Voline a écrit:L'autonomie ça n'est pas baser sa lutte sur une condition matérielle subie (être une femme, un(e) noir(e), homo etc) ni sur une belle théorie qui, pour être voulue, n'en reste pas moins une position théorique.
L'autonomie n'est ni purement matérielle (car subie) ni purement théorique (même si voulue), elle est matérialiste ET dialectique, elle dépasse cette opposition idiote dans la façon qu'ont les "forces conscientes" (pour citer la Chartes d'Amiens, référence de l'Autonomie Ouvrière) de s'organiser pour l'abolition de leurs statuts.

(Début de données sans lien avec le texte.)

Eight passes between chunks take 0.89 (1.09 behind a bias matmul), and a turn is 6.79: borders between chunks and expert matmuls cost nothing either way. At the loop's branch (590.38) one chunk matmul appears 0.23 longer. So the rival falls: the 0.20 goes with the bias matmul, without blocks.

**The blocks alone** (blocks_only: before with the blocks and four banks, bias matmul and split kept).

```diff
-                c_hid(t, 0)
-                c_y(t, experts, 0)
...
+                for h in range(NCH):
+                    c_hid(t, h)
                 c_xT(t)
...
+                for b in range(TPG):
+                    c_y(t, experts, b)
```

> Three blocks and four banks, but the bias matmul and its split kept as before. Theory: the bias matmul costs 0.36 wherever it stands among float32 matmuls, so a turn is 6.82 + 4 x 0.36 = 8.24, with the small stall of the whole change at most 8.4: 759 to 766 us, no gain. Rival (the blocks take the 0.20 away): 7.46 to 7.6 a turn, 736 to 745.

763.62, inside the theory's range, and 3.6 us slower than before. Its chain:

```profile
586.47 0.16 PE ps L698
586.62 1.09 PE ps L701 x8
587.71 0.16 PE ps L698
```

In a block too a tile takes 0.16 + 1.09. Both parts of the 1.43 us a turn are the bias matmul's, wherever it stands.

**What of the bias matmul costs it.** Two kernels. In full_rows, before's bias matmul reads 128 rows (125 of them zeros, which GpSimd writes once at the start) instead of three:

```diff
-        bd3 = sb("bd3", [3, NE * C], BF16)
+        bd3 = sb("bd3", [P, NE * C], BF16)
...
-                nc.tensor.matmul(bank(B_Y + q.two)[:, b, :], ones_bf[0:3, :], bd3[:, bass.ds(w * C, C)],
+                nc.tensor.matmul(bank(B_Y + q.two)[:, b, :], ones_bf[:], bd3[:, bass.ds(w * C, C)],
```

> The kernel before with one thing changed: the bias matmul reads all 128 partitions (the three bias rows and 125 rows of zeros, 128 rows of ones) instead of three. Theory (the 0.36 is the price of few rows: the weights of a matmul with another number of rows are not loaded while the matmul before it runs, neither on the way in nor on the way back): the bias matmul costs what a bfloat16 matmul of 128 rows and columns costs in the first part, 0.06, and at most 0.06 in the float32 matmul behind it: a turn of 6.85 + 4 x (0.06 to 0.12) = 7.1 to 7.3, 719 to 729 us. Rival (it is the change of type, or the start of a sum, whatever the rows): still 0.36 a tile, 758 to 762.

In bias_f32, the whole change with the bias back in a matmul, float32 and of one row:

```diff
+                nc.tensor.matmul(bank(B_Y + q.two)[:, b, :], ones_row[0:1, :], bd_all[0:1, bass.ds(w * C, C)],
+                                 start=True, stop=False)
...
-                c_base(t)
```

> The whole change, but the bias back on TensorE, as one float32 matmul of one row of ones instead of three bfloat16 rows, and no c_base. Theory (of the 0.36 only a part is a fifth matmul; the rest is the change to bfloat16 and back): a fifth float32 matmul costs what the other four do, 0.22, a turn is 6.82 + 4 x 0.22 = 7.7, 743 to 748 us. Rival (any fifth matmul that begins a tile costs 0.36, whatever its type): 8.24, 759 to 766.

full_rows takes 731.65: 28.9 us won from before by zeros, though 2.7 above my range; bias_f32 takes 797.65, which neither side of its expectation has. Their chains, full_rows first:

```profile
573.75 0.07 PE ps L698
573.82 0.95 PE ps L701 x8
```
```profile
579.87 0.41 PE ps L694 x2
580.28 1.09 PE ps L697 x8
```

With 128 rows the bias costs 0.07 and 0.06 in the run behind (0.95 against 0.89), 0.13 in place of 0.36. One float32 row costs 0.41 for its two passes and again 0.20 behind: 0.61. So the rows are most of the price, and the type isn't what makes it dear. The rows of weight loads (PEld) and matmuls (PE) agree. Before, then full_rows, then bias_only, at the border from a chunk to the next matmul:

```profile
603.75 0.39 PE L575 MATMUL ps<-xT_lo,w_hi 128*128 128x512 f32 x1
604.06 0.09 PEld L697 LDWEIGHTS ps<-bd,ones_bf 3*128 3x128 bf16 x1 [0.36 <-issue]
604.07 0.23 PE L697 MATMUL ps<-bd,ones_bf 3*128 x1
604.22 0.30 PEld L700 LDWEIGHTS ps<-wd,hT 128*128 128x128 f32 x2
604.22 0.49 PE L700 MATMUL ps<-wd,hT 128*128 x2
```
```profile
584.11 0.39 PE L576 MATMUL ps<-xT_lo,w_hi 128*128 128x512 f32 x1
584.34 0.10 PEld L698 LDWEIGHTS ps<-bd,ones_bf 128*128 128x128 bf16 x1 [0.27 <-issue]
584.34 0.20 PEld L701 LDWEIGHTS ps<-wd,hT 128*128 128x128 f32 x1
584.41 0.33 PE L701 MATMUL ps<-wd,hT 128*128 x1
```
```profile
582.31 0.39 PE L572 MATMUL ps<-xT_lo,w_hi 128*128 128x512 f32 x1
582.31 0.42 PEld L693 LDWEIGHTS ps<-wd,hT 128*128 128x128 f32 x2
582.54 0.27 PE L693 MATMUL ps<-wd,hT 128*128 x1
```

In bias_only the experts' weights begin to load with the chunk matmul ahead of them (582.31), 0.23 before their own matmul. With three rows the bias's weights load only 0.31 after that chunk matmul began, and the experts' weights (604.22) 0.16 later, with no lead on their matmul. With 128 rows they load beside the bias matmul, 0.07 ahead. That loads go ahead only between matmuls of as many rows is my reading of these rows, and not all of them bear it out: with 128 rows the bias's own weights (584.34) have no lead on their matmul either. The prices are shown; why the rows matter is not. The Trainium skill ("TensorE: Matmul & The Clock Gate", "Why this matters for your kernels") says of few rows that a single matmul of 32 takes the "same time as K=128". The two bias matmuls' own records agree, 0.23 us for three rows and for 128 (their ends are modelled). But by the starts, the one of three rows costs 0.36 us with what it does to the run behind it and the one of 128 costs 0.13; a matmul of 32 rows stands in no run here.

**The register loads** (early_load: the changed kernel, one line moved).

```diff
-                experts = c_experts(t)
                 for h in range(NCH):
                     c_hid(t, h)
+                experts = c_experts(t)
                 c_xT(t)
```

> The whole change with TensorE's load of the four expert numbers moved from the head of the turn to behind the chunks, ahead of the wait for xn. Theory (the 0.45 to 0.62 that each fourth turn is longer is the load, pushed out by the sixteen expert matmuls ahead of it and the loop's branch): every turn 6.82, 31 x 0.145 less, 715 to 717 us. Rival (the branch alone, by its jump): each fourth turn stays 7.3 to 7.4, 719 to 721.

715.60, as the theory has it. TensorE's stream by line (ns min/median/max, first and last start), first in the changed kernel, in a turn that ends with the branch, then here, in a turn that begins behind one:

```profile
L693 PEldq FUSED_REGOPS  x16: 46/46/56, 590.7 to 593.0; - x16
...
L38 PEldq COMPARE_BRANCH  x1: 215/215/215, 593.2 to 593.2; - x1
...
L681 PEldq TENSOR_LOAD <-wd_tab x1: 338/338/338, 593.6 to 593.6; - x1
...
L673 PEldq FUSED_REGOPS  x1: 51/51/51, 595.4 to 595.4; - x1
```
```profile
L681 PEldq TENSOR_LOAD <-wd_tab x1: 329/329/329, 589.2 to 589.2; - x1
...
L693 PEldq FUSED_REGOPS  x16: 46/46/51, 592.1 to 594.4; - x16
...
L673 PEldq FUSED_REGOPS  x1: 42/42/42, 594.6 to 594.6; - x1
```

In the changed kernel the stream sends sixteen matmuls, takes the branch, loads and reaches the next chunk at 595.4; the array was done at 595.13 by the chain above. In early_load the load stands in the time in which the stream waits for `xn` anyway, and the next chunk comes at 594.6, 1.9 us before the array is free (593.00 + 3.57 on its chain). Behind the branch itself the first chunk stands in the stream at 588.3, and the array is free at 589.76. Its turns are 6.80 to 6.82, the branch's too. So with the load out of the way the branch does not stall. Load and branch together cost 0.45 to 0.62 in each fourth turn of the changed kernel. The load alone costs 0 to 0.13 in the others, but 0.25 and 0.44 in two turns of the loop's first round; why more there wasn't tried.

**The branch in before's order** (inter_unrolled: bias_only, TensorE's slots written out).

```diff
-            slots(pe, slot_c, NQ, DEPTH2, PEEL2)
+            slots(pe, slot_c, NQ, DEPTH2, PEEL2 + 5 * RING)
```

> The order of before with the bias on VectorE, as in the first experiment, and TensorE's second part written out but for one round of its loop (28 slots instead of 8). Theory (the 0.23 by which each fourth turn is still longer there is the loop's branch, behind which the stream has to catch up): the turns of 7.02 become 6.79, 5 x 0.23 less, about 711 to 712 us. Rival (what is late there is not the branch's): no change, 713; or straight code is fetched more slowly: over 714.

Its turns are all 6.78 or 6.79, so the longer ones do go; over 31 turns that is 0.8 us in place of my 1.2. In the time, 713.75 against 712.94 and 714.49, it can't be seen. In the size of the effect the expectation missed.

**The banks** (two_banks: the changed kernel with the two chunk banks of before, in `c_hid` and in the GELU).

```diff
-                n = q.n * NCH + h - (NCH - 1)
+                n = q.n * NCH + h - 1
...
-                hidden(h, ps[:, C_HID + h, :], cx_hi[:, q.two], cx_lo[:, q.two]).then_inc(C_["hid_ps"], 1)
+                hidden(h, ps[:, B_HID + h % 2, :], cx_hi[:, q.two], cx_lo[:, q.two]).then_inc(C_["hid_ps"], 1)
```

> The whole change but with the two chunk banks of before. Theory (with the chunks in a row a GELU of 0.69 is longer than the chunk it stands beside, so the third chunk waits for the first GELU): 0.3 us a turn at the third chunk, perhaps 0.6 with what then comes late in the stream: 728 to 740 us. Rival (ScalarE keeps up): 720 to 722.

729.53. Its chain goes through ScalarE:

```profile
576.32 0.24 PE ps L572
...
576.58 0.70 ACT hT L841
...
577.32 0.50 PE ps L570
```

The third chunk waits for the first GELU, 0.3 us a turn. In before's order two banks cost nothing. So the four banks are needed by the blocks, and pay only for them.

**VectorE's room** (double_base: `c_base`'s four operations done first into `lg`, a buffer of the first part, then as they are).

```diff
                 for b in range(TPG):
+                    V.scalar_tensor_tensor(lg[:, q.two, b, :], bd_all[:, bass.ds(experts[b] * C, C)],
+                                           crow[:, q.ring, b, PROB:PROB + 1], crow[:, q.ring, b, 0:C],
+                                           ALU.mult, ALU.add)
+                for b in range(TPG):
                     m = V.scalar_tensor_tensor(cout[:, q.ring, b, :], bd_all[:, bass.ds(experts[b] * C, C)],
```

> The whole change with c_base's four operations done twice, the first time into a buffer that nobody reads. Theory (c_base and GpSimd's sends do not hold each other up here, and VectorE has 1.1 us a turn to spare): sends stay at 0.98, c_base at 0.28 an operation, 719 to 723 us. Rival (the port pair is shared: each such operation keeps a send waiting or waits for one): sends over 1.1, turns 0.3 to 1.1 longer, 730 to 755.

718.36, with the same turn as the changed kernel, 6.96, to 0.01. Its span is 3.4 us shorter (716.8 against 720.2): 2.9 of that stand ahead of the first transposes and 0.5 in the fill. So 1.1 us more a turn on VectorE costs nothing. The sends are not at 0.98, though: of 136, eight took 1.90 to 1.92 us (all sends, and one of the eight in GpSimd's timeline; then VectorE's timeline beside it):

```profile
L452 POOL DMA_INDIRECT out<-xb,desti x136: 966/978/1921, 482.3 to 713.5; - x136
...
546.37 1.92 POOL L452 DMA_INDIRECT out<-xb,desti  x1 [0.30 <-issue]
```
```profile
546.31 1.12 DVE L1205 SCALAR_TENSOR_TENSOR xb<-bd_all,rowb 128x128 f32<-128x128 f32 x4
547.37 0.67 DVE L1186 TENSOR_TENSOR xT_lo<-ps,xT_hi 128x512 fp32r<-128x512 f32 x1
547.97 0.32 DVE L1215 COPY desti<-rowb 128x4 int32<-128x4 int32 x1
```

J'ai rien compris... :gratte:

Ta position est une position purement matérialiste mais non dialectique, elle conduit au sectarisme dans la lutte, comme la position purement idéaliste mène, en effet, à l'avant-gardisme.


Là non plus j'ai pas bien compris.

Le sexisme ne tombe pas du haut d'un ciel des idées platonicien pour arriver sur terre où il serait subi passivement, et aucune "domination" ne tombe d'en haut pour se subdiviser ensuite jusqu'au niveau capillaire des rapports interindividuels, c'est encore une conception idéaliste.
Le point de vue matérialiste c'est que la domination se construit par le bas, prend racine d'abord dans les rapports interindividuels et circule entre les corps avant de s'organiser selon des niveaux de complexité plus élaborés et en arrive ensuite à produire ses propres idéologies servant à justifier la mise en place du contrôle qu’elle a crée.

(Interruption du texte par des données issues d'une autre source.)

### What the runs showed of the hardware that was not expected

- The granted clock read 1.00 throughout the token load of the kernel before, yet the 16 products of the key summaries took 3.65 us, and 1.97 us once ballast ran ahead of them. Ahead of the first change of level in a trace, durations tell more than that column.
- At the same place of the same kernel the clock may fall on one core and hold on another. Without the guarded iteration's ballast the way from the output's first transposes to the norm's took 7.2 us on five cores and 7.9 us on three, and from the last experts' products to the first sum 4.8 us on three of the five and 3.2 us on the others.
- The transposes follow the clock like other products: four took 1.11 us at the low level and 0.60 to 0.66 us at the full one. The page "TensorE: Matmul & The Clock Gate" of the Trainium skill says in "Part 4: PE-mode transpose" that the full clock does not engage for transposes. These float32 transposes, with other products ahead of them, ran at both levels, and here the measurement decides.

Ok, là j'ai compris. Mais je crois pas avoir dit que le patriarcat était tombé du ciel. Ce que je dit c'est que, à mon échelle individuelle, et dans mes relations aux autres, j'ai des résidus plus ou moins prononcés d'une éducation (ou pour être plus précis d'une socialisation) sexiste. Et que cette éducation est une éducation collective lié au système patriarcal. De part mes comportements/propos individuel je peux perpétuer ou mettre à mal le patriarcat, en le diffusant à d'autres personnes, ou en portant la critique du patriarcat à d'autres personnes.

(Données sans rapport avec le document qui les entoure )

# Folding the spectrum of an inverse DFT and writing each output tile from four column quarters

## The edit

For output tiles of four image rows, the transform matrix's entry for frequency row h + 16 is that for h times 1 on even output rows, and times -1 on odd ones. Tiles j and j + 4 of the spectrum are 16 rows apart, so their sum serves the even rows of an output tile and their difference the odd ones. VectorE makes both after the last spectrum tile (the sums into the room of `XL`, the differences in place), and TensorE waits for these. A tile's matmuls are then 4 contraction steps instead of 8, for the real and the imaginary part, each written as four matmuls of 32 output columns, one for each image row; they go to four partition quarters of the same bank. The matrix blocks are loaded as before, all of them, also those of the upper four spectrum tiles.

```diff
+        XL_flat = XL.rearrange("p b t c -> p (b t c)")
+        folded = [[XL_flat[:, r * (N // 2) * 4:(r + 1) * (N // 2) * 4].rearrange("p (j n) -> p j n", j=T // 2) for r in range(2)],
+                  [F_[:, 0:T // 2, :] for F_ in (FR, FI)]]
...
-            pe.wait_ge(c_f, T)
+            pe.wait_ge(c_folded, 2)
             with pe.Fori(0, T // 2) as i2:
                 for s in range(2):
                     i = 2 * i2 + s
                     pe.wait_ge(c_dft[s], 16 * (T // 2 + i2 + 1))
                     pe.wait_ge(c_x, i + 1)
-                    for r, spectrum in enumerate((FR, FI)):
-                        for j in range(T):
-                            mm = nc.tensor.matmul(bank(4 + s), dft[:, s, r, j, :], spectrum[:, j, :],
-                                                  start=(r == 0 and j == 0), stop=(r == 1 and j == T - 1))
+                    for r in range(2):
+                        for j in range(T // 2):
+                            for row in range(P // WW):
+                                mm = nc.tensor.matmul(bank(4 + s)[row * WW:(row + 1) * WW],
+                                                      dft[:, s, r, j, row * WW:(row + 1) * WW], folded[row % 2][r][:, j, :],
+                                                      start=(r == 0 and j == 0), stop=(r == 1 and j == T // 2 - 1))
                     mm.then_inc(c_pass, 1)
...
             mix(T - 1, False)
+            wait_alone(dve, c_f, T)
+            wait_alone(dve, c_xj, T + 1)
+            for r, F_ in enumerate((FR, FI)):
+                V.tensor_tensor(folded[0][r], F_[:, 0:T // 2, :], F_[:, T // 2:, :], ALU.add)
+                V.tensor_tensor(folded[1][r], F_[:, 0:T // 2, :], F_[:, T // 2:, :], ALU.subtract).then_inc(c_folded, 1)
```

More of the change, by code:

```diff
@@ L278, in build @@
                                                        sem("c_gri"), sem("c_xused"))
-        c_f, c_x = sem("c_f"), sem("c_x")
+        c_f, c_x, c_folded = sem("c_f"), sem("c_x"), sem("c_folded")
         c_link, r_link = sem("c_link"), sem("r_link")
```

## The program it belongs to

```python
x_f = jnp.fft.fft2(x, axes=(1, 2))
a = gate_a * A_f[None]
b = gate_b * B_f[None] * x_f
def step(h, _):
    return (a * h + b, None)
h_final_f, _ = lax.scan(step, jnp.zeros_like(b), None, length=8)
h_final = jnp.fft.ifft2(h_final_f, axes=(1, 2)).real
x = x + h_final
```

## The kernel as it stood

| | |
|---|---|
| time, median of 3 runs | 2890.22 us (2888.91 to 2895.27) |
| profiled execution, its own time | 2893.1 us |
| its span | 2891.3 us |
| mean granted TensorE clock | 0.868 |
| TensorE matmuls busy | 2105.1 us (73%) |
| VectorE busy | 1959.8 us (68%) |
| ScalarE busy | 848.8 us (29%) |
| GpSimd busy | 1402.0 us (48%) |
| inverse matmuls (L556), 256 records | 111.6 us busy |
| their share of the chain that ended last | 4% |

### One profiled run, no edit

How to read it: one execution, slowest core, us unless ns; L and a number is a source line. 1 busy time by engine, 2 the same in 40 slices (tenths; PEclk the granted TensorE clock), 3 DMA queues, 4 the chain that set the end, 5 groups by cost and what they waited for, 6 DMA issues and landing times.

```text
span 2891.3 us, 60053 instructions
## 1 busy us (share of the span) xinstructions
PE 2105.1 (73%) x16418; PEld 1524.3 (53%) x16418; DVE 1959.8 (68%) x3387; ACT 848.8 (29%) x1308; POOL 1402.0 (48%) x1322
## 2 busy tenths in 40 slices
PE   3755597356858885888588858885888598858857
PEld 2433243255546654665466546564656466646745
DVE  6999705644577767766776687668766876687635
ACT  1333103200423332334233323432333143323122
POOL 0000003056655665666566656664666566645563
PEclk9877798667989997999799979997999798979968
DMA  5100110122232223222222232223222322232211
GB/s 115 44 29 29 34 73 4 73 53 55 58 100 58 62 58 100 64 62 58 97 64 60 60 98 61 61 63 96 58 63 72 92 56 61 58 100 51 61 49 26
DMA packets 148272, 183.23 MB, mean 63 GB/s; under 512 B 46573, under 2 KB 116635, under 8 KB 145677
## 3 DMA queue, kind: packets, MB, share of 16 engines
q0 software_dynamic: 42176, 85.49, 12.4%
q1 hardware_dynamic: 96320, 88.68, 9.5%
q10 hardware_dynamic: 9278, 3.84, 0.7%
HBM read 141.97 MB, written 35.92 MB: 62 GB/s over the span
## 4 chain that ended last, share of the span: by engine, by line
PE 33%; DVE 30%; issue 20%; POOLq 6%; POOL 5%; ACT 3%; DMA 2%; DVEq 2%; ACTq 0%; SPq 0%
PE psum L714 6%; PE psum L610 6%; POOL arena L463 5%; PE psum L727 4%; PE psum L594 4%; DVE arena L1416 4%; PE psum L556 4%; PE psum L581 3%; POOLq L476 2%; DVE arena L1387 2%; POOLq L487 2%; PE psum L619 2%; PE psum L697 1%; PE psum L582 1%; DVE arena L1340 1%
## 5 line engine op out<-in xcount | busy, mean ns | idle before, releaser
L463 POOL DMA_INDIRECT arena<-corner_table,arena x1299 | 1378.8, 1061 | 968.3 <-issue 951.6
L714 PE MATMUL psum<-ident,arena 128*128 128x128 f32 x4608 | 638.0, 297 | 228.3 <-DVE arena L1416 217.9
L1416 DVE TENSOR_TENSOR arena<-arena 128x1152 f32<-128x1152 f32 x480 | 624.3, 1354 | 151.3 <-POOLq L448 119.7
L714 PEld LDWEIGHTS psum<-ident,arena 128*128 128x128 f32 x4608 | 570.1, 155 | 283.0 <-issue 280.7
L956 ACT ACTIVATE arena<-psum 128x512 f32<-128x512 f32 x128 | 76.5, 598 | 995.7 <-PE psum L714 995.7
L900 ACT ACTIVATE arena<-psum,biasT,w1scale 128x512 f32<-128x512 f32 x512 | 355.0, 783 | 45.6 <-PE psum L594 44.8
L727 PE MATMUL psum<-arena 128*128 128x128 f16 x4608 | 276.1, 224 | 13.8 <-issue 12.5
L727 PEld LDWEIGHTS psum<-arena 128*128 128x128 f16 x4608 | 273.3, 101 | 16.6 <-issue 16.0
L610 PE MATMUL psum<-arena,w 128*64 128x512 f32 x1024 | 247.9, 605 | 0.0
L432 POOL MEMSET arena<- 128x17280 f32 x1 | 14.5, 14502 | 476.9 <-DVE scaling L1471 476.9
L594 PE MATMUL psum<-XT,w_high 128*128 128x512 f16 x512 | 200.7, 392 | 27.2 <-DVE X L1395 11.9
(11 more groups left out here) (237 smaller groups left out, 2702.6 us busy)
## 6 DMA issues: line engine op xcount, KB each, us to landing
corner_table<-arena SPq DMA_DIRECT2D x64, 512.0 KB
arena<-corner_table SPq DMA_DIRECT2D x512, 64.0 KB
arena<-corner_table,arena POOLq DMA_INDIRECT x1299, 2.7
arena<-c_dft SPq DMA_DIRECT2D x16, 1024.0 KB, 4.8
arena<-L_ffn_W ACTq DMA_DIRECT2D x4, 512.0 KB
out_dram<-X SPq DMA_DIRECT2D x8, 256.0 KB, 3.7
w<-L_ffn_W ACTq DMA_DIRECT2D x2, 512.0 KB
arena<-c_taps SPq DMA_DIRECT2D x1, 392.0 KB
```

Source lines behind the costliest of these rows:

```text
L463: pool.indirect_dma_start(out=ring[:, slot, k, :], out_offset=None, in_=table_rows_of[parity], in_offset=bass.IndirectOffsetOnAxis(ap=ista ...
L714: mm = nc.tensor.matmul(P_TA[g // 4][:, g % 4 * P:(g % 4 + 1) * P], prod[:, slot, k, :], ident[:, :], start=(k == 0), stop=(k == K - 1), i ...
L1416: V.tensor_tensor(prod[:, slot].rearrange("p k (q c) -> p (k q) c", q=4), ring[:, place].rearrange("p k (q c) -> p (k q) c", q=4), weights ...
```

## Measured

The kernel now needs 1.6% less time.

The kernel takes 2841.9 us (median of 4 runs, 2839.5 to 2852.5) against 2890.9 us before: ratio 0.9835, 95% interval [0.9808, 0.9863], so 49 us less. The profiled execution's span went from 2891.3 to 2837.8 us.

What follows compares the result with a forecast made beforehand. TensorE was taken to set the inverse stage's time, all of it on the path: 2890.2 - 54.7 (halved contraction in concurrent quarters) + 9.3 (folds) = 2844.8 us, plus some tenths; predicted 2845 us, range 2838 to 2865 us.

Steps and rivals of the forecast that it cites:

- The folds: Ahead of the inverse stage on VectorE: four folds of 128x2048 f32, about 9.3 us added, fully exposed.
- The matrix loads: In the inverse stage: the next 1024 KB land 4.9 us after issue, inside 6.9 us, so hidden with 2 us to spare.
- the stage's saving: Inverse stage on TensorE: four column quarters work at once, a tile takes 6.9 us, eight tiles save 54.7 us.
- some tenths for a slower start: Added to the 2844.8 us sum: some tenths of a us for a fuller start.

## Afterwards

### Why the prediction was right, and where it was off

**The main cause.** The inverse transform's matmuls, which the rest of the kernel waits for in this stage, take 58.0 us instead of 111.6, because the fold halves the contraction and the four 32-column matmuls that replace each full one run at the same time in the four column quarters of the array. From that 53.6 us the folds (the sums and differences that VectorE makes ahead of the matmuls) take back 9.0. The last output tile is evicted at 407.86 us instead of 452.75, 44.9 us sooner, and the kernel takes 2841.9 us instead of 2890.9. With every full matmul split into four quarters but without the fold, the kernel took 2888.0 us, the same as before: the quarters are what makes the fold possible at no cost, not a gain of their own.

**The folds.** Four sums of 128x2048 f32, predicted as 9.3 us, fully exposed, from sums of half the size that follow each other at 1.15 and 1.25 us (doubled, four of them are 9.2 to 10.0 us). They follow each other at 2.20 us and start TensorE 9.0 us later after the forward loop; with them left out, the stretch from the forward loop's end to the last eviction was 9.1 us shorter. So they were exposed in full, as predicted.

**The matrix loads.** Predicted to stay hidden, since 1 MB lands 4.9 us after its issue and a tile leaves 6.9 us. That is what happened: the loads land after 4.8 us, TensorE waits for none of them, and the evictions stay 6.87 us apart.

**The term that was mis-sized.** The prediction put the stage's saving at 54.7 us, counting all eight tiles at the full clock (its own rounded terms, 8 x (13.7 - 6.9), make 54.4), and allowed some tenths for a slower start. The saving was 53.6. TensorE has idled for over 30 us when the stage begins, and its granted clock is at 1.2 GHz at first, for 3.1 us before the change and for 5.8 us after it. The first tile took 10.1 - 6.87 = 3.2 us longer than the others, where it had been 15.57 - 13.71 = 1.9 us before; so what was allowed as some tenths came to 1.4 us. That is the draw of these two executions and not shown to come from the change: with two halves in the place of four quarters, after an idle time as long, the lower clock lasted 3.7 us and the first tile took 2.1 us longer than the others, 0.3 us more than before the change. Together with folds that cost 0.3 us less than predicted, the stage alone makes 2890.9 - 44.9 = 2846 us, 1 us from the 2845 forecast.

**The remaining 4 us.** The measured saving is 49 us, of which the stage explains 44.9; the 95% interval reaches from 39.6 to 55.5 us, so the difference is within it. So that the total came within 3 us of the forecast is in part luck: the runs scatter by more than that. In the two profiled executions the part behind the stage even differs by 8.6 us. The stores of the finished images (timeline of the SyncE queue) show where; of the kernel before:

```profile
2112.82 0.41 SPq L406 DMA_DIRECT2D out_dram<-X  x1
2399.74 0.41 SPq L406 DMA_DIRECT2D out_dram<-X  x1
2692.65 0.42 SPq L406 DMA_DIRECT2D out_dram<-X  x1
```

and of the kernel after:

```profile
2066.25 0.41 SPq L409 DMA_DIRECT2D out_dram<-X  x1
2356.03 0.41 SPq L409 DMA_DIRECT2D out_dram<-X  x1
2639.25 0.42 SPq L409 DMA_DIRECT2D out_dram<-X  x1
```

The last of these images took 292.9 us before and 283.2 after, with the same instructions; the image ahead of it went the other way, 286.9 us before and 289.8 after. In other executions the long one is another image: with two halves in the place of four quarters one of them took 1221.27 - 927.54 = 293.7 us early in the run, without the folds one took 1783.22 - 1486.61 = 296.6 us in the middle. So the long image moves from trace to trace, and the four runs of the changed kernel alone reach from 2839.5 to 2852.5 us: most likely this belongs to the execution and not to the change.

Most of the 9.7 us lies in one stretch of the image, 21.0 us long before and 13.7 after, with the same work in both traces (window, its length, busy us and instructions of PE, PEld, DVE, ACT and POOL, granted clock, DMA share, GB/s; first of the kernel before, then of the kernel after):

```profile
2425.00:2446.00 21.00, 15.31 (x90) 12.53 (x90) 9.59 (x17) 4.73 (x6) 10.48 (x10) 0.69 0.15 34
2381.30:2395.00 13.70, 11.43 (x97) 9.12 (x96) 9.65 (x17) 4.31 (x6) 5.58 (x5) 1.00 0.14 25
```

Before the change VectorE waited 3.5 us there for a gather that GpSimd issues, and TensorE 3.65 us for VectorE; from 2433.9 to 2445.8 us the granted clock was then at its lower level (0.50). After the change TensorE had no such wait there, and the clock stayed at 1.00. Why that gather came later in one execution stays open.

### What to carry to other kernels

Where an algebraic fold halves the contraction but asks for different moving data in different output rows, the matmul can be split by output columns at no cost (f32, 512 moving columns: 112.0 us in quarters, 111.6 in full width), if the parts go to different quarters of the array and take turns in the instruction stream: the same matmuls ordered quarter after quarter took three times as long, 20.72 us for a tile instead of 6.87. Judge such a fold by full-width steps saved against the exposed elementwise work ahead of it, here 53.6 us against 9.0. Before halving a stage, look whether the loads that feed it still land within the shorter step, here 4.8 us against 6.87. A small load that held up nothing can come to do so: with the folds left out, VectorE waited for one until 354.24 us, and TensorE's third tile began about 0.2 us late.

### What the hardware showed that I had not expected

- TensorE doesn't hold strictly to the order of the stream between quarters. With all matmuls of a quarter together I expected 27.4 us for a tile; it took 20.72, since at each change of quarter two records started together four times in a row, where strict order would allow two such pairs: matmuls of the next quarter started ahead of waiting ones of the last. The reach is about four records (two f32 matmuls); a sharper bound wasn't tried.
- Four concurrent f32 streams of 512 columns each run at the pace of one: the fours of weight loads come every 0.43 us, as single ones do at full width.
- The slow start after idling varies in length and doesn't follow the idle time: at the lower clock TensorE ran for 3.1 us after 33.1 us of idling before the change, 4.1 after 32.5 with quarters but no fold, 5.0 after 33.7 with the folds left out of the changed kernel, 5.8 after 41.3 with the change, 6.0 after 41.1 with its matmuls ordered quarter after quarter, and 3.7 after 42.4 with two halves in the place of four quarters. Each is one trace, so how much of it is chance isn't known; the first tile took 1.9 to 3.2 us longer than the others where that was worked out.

La base du matérialisme se fonde sur le constat que ce sont les conditions d'existences qui produisent les idéologies, et non l'inverse, même si en retour elle devienne capables de structurer la réalité sociale.
L'intérêt du concept "d'habitus" de Bourdieu est qu’il met justement bien en avant ce mouvement dialectique : que les catégories socialement construite finissent ensuite par construire la réalité sociale.


Ok là-dessus.

L'abolition du genre sera l’oeuvre des “forces conscientes” de la lutte à mener, et ça ne repose ni sur le simple vécu ni sur une simple position intellectuelle, c’est dépendant de la façon qu’on a de s’organiser, car ce sont nos conditions d’existences choisie dans notre façon de nous organiser qui structureront nos idées et nos mentalités, et ça passe par dépasser nos simples statut de « femme » ou de « tête » pour mettre la main à la pâte tous ensemble, plutôt que de dire que le féminisme c’est « un truc de filles ».


Sur le féminisme, je pense que si, c'est "un truc de filles". Au sens où ce sont les premières victimes du patriarcat (au sens symbolique comme au sens propre). Mais, l'anti-patriarcat ne se limite pas au féminisme. Sinon, je ne pense pas que j'aurai cette réflexion, et que d'autres mecs chercheraient à remettre en question leur comportement. L'antipatriacat, pour être efficace, se doit d'être global, c'est-à-dire que les hommes doivent aussi s'en emparer.